Stripped of the formal wording, this guidance comes down to one idea: although The Highway Code shows many of the signs commonly in use, a comprehensive explanation of our signing system is given in the Department’s booklet Know Your Traffic Signs, which is on sale at… It is advice rather than law, but examiners and the courts still treat it as the expected standard of safe driving.

It belongs to the traffic signs part of the Code, the habits a confident, considerate driver builds until they are automatic. The aim is not to memorise the sentence word for word, but to understand the hazard it protects you from, so you apply it without having to think when it counts.

If you are learning, treat this rule as one piece of a connected set rather than an isolated fact. The related rules below sit in the same section and reinforce each other, reading them together is how the traffic signs part of the Code starts to feel like common sense rather than a list to revise.

Because this is advisory rather than legal, no one will fine you for the rule alone, but ignoring it can still count against you in a careless-driving case, and it will cost you faults on the test. Either way, the safe move is to build the habit early, while a driving instructor can correct it, rather than relearning it under test pressure. That is exactly what the practice routes and coaching in the DriveRoutes app are designed to help with, turning the rules below into the way you naturally drive.

Why this rule matters on the road

Signs, signals and markings are the shared language of the road.
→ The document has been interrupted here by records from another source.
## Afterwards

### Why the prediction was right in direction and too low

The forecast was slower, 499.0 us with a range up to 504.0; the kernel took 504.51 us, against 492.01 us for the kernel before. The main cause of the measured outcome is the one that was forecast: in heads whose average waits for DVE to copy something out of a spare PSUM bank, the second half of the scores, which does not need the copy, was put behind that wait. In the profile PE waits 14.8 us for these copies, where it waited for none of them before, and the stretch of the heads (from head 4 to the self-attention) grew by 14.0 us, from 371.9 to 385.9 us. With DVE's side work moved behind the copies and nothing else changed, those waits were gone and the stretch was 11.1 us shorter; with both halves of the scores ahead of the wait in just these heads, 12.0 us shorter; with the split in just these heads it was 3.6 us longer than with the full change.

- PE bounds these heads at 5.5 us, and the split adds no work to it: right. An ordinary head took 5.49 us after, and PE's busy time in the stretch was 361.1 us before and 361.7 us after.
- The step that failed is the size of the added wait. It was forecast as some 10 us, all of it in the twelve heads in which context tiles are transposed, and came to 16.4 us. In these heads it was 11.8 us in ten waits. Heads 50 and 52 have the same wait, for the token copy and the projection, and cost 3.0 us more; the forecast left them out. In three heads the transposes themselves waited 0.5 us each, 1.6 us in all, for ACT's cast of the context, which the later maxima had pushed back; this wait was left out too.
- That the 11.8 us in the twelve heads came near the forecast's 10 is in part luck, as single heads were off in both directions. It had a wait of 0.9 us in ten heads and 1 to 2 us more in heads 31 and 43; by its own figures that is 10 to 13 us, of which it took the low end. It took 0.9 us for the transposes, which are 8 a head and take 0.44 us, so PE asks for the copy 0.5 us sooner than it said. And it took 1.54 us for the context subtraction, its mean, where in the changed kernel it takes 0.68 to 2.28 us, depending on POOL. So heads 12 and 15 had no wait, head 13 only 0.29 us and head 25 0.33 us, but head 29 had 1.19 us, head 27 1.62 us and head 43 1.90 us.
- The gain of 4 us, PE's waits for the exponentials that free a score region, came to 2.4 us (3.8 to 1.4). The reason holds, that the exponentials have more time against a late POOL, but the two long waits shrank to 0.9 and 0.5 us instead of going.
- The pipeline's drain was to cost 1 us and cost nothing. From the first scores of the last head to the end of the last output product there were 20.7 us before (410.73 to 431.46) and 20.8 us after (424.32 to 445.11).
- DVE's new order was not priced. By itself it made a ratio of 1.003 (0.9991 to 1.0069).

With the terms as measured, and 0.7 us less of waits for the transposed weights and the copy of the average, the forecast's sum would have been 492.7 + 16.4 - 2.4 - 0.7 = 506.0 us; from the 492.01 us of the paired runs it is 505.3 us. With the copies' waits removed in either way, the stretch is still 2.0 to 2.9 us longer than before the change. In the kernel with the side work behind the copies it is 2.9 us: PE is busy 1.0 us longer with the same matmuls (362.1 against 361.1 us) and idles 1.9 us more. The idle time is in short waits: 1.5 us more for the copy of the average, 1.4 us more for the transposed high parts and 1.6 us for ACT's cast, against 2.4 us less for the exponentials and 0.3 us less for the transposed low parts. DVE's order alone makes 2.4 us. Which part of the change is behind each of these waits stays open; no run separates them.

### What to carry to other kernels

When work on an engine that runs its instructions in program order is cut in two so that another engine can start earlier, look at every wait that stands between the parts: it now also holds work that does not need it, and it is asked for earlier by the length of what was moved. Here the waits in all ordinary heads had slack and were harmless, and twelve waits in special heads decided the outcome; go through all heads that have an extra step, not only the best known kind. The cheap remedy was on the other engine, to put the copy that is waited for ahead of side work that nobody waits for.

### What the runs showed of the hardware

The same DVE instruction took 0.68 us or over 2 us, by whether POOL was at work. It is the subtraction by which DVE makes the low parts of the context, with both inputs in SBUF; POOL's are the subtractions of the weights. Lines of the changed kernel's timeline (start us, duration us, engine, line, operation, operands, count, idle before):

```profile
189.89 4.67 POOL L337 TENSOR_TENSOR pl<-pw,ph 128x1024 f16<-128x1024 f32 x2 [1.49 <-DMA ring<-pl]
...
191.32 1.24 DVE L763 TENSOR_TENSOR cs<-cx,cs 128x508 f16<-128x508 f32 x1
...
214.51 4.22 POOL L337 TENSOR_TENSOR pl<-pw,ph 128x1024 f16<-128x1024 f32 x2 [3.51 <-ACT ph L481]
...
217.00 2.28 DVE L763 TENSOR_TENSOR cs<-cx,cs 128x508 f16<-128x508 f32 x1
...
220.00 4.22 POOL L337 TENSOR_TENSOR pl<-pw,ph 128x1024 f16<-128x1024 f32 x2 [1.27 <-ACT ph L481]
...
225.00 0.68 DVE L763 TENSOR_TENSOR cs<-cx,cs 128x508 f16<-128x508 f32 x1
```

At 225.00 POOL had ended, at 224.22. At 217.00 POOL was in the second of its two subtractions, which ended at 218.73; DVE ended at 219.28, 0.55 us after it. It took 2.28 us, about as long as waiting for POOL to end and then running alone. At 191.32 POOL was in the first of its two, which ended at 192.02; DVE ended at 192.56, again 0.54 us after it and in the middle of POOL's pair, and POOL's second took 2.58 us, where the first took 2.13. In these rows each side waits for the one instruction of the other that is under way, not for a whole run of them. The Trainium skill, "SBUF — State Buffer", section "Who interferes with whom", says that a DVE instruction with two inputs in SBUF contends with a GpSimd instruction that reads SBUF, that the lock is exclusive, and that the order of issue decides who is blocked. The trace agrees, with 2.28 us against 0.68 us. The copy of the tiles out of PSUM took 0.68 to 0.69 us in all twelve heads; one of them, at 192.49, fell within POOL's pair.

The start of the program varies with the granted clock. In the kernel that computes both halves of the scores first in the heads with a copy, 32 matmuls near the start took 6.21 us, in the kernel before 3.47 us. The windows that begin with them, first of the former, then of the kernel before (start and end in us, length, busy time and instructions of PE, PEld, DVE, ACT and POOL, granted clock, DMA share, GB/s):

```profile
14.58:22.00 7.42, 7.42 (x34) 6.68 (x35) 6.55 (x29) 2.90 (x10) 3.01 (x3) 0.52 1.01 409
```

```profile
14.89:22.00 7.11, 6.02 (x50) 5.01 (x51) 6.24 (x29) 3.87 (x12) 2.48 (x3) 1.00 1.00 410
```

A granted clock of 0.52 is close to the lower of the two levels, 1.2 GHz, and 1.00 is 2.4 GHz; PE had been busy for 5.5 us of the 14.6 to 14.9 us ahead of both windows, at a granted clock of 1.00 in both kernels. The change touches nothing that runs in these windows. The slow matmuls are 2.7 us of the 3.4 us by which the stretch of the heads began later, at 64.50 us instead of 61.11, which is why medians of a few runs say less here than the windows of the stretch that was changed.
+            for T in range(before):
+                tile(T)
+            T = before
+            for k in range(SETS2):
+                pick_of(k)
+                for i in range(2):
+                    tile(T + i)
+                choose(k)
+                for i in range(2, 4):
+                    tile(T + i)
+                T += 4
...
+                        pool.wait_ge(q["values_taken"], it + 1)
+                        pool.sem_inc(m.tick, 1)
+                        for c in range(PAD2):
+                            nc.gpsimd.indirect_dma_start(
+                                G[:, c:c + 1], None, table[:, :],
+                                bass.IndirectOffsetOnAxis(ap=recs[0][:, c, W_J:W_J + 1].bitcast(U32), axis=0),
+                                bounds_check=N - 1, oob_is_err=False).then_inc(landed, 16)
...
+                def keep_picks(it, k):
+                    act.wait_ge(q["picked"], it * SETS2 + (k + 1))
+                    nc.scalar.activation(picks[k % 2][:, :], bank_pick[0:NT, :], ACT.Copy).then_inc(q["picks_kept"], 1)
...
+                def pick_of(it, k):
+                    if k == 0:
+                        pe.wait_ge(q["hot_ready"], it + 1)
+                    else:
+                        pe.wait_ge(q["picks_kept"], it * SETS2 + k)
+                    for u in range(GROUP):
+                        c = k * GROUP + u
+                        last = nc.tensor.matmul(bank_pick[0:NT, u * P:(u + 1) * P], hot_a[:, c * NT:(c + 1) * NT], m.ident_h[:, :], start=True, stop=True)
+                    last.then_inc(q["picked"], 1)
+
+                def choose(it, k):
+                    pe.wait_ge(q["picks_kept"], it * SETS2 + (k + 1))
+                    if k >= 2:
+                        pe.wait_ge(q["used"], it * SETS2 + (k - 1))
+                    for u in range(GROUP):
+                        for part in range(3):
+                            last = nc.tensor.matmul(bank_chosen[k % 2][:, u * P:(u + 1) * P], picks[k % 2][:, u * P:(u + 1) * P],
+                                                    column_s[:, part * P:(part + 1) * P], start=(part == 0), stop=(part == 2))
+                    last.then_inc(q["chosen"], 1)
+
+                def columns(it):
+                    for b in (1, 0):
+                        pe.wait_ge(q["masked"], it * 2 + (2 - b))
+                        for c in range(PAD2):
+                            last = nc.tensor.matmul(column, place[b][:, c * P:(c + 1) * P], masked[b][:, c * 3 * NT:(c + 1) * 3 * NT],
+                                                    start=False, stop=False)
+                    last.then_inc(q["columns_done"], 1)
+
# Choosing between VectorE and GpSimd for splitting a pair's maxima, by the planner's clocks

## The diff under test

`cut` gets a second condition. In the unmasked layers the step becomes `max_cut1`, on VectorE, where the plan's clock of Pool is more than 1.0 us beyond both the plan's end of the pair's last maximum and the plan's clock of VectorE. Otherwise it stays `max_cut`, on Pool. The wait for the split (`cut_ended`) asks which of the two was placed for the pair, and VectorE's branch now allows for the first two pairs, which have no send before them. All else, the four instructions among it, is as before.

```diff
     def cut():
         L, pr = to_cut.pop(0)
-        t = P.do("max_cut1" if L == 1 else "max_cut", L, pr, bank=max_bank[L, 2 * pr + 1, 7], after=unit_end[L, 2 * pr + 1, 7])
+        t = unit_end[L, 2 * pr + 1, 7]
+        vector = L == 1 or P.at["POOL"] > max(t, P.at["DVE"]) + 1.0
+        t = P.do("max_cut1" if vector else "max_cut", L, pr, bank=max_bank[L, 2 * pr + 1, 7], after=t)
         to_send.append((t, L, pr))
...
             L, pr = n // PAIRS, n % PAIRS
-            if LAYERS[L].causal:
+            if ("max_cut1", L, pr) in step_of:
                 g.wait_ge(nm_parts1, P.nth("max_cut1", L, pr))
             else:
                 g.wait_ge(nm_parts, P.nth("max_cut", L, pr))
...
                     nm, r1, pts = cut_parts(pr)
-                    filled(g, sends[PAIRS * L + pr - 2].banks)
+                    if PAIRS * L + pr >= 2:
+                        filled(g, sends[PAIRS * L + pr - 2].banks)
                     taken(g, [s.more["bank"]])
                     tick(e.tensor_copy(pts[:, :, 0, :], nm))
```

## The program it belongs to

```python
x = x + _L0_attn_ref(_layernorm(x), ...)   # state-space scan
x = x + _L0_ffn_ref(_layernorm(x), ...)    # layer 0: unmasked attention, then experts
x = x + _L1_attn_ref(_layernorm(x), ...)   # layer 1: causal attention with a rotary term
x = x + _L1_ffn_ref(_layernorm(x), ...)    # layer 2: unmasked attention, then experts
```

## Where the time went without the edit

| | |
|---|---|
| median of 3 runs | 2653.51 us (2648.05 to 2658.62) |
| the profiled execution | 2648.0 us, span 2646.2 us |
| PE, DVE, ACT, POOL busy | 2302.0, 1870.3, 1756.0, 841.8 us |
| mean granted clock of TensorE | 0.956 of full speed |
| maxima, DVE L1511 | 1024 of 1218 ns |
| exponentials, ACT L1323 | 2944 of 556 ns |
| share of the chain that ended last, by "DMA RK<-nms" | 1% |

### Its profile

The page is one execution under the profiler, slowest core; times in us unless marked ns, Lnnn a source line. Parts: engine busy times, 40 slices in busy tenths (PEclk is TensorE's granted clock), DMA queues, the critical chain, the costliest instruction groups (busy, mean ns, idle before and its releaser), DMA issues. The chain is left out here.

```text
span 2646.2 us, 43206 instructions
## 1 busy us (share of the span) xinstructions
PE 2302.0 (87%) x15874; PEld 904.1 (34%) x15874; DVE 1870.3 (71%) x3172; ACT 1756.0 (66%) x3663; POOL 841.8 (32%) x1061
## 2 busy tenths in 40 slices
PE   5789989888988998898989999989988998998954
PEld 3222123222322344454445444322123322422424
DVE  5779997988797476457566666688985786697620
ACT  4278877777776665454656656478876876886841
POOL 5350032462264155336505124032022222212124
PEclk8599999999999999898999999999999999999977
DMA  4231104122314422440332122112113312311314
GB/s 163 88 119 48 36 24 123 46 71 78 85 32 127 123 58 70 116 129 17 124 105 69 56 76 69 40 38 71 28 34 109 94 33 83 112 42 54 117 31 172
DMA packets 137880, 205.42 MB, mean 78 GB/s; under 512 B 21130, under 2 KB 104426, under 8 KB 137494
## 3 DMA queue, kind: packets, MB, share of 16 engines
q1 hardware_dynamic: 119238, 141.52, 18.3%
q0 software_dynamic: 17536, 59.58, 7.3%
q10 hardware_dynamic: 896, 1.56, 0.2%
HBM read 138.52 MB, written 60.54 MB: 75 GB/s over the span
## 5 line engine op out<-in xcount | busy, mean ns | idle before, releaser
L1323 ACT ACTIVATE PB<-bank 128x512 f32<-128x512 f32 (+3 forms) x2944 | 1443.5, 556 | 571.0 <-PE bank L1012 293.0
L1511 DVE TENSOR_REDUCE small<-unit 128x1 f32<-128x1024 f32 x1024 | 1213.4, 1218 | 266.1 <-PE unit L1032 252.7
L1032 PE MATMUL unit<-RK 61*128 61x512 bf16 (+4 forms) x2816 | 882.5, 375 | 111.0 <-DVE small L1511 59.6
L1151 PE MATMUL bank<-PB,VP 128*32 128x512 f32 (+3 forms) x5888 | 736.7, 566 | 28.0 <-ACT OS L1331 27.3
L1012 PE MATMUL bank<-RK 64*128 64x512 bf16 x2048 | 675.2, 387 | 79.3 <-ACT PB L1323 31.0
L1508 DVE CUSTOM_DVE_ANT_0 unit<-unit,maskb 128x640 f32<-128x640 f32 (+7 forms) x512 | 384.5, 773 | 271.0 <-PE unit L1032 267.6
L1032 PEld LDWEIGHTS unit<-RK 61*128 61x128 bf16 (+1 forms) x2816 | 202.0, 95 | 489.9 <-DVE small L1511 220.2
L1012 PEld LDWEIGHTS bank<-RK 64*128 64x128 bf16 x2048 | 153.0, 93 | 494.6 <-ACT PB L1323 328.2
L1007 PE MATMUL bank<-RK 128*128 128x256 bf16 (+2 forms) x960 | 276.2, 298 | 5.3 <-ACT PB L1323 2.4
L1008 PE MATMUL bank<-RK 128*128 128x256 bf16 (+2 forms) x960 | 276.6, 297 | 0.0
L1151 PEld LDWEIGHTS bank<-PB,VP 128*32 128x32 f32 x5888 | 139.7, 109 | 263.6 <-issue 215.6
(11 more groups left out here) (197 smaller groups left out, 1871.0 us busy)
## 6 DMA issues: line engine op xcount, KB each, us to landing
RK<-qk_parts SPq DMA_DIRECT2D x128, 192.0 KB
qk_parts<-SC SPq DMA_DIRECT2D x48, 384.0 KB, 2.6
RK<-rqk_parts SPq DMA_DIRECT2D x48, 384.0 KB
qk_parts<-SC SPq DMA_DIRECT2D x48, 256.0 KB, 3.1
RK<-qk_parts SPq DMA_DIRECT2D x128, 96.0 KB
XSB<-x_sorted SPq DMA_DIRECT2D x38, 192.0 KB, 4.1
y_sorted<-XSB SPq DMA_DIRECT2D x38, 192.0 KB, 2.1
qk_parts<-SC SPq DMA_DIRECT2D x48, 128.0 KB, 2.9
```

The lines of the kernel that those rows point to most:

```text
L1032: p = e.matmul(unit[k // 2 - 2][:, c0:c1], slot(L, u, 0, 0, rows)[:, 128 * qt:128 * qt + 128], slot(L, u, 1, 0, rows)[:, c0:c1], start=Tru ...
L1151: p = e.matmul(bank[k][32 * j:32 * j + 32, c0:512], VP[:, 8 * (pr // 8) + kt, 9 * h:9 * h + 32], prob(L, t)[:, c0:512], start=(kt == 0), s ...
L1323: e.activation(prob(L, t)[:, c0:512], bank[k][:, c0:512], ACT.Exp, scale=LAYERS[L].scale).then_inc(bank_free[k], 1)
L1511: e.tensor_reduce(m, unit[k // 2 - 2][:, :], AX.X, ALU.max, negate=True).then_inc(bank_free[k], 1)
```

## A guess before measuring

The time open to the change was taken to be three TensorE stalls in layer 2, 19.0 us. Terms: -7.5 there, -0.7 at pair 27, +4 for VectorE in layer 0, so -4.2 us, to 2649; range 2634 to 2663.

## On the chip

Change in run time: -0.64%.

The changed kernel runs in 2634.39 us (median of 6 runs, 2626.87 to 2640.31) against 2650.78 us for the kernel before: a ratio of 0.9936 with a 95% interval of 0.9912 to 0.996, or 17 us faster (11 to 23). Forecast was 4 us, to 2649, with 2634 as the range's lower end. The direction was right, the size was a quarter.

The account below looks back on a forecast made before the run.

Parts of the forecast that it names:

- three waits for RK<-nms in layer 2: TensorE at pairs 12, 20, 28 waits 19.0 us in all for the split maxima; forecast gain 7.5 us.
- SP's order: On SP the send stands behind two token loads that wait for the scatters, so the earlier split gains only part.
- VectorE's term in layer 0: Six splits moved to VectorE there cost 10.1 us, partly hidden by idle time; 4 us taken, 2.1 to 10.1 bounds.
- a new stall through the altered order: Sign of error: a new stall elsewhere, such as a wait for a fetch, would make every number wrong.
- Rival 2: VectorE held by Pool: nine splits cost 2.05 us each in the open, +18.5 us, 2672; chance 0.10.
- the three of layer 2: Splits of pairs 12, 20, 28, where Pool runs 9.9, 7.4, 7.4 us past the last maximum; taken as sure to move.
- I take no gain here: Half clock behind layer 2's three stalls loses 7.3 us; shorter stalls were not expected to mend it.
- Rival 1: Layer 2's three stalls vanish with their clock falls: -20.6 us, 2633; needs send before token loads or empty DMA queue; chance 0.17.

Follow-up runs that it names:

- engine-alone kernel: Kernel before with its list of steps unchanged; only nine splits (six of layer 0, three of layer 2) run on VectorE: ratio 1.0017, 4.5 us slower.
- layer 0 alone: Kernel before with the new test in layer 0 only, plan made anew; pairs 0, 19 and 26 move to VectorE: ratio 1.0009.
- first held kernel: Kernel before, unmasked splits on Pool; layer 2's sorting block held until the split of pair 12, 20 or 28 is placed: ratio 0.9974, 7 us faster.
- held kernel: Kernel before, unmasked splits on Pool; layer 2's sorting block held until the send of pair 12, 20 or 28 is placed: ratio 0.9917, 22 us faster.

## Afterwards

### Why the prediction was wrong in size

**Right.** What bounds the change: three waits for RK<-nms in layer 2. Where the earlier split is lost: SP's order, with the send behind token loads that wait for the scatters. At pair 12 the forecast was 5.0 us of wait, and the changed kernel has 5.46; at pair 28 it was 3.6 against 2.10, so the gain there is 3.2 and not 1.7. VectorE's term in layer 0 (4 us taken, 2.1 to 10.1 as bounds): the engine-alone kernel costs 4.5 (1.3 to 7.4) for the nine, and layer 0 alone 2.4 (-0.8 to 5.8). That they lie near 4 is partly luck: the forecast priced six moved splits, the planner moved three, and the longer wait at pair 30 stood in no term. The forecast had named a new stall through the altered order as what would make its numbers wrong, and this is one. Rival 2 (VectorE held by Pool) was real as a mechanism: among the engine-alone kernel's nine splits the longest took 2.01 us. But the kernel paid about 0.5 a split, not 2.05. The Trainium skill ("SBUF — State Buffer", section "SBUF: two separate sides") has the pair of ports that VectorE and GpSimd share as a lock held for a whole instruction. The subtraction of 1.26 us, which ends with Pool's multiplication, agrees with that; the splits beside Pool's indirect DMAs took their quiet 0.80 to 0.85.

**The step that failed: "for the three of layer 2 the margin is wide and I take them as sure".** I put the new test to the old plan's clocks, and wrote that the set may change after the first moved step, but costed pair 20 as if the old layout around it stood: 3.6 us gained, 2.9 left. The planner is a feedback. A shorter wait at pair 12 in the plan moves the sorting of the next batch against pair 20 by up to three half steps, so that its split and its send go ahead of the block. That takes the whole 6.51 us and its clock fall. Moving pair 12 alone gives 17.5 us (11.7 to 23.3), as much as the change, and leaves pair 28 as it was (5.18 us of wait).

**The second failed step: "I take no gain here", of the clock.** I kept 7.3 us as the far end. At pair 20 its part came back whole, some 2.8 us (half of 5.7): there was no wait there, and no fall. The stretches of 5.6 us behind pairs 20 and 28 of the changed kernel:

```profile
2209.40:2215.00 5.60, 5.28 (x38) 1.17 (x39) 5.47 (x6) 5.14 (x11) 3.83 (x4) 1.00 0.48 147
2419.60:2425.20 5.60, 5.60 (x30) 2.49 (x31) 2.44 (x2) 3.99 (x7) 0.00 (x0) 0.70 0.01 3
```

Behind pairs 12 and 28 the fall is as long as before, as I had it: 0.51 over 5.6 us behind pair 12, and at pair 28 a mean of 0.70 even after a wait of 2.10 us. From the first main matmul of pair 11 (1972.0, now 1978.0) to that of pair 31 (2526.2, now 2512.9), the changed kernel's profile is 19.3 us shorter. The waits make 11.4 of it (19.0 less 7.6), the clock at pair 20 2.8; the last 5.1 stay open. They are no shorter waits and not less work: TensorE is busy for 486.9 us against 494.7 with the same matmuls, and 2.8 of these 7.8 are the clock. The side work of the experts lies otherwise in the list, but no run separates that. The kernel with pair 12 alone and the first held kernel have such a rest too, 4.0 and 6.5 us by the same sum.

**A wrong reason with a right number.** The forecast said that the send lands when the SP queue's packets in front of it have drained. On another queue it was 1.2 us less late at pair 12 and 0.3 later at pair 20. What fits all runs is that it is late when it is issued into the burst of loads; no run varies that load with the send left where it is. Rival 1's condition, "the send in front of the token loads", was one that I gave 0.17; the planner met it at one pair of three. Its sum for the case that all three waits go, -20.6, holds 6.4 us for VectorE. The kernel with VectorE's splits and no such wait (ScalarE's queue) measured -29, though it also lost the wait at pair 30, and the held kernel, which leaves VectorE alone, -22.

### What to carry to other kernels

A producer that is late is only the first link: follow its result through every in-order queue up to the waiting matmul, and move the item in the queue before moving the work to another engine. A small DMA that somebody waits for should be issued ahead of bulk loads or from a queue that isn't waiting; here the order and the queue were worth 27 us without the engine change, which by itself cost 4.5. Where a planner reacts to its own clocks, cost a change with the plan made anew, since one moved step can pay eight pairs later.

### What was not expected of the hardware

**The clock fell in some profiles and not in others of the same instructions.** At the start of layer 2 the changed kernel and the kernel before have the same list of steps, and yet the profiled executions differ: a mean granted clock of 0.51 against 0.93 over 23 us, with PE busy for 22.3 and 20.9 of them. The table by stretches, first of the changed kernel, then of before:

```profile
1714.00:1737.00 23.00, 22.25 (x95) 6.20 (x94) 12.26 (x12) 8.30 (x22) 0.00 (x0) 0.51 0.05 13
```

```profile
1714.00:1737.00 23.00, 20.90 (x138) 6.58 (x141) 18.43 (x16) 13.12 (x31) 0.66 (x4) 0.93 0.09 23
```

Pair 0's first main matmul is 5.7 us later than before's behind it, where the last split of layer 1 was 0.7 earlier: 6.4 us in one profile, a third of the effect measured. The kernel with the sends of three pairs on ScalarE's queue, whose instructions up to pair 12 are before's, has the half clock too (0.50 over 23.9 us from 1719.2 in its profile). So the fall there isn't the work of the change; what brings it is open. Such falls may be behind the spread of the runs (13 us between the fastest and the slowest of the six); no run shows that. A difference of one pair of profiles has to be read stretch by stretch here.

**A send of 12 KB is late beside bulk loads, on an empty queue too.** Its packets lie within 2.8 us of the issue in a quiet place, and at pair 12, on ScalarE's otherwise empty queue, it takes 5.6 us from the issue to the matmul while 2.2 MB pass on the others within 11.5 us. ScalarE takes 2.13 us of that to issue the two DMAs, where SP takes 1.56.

Reading them accurately and signalling clearly is how drivers coordinate without ever speaking, miss the message and the coordination breaks down.

Common faults examiners record

In the traffic signs part of the Code, the faults most often written on the marking sheet tend to be the same handful. Knowing them in advance is the quickest way to drive them out of your own habits:

  • Signalling too late, too early, or when no signal is needed.
  • Missing a sign or road marking and acting on the wrong information.
  • Failing to cancel a signal after a manoeuvre.

On the day

Imagine a sign appearing on the approach to a junction. Applying Highway Code, Traffic signs (part 1) means reading it early, acting on it in good time, lane, speed, signal, and cancelling any signal once the manoeuvre is complete. The examiner notes whether you respond to the information or miss it.

Quick checklist

  • Read signs and markings early and act in good time.
  • Signal clearly, only when it helps someone.
  • Cancel the signal once the manoeuvre is done.

More from Traffic signs

Related Highway Code rules

Highway Code, Traffic signs (part 1), your questions

Although The Highway Code shows many of the signs commonly in use, a comprehensive explanation of our signing system is given in the Department’s booklet Know Your Traffic Signs, which is on sale at… It is advisory guidance rather than law, but you are still expected to follow it and an examiner can mark a fault if you do not.

DriveRoutes is an independent study aid and is not affiliated with, endorsed by, or connected to the Driver and Vehicle Standards Agency (DVSA).